Дженнингс назначил встречу с Мэллоу в этом полуреспектабельном доме. Он огляделся, войдя внутрь. Это были большие апартаменты, оформленные в стиле братьев Адам[10]и обставленные шикарной мебелью. У окна стоял длинный стол, покрытый зеленым сукном. Вокруг стояли несколько джентльменов в вечерних костюмах. Другие играли за отдельными маленькими столиками, но большинство посвящали себя баккара.
Банковала Маракито. Ее кресло стояло возле стены, и красный шелк штор ярко оттенял ее мрачную красоту.

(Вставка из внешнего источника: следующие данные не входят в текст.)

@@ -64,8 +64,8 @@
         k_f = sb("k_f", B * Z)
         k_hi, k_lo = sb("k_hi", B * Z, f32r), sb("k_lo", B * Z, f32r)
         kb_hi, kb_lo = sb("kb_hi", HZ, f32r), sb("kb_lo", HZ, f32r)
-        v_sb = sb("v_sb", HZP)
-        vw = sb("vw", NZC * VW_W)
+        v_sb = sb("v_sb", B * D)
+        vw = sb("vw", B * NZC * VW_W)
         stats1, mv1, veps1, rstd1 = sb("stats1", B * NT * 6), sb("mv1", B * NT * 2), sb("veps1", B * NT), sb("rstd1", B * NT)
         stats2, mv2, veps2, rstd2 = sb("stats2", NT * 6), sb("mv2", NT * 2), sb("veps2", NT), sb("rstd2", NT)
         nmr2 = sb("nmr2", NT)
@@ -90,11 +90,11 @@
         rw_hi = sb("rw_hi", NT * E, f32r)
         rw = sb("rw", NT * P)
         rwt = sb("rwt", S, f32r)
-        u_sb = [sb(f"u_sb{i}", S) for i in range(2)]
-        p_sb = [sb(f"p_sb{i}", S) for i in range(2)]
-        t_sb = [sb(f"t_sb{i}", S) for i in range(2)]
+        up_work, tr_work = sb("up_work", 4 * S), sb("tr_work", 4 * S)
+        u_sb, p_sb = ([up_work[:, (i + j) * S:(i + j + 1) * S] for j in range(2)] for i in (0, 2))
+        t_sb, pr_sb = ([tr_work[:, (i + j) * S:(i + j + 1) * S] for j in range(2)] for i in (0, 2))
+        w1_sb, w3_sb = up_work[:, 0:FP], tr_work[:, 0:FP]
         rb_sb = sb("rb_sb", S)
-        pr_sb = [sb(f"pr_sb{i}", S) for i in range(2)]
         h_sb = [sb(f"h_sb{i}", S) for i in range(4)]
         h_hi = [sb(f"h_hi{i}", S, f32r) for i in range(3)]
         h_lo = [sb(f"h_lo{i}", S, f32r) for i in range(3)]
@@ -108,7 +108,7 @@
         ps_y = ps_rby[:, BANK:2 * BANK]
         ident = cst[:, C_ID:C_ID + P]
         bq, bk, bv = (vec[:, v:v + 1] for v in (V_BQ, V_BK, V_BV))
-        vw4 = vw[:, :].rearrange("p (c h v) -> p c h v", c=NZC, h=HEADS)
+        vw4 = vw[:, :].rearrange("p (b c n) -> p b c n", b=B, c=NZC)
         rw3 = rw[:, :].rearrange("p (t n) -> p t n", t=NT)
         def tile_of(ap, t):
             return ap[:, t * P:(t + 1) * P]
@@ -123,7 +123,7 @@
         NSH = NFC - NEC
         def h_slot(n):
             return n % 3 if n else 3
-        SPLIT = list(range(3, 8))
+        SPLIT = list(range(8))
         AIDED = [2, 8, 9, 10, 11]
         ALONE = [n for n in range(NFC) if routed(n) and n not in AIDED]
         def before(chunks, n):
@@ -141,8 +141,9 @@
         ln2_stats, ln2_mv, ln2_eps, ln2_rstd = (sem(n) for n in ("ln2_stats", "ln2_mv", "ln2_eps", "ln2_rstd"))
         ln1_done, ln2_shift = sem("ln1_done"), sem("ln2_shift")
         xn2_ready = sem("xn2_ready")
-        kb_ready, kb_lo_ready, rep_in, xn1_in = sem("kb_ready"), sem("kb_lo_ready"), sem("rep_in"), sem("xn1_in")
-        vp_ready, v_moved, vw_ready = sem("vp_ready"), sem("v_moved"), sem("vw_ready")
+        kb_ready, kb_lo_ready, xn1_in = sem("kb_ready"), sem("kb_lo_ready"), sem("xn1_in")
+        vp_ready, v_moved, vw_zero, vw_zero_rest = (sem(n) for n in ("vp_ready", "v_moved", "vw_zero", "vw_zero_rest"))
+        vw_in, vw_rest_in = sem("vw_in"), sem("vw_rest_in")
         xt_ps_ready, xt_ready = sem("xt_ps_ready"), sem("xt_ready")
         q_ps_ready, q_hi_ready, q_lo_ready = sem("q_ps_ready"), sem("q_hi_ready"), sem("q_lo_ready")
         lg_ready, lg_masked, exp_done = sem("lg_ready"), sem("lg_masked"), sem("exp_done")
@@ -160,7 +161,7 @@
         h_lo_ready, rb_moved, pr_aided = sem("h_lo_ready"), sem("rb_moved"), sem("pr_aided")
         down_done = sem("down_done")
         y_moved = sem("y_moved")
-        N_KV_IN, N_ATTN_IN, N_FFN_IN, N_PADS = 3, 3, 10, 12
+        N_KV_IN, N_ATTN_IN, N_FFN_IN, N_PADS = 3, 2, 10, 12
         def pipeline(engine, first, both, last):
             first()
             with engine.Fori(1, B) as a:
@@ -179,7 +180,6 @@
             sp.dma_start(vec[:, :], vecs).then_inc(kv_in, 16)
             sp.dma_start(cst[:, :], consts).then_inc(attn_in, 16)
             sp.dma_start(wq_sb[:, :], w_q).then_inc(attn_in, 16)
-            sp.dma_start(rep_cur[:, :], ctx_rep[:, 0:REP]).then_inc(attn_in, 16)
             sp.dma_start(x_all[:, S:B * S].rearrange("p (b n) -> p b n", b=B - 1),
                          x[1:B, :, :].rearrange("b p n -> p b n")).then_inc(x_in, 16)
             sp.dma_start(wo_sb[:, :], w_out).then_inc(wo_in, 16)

Она действительно была красива – насколько это можно было по ней увидеть. Она полусидела-полулежала в своем кресле, нижняя часть ее тела была обложена восточными подушками, сверкавшими золотой нитью. На ней было желтое шелковое платье, отделанное по вырезу черными кружевами и блестевшее драгоценными камнями. Точеные руки и шея были ослепительно белыми. Маленькая голова гордо сидела на шее, и роскошные черные волосы завивались блестящими тугими прядями у нее надо лбом. Пухлые губы, черные глаза и тонкий нос с горбинкой. Самым приметным на ее лице были брови, почти сросшиеся над переносицей. У нее были изящные кисти и красивые руки, которые она выгодно показывала, тасуя карты. Из яркого покрывала ее бюст выдавался подобно роскошному цветку, и для инвалида у нее был удивительно здоровый цвет лица. Она, как и говорил Дженнингс, действительно напоминала тропический цветок. Но в ее яркости было что-то чувственное и злое. Тем не менее никаких слухов, порочащих ее репутацию, не было. Все, сочувствуя несчастью этой очаровательной женщины, в результате которого она оказалась прикованной к постели, обращались с ней уважительно. Может, говорили иные, Маракито и коварна, но ни один отшельник не вел более суровой жизни. Улыбка ее очаровывала, и она казалась Лорелеей, губящей мужчин. В этой тихой комнате проигрывались состояния.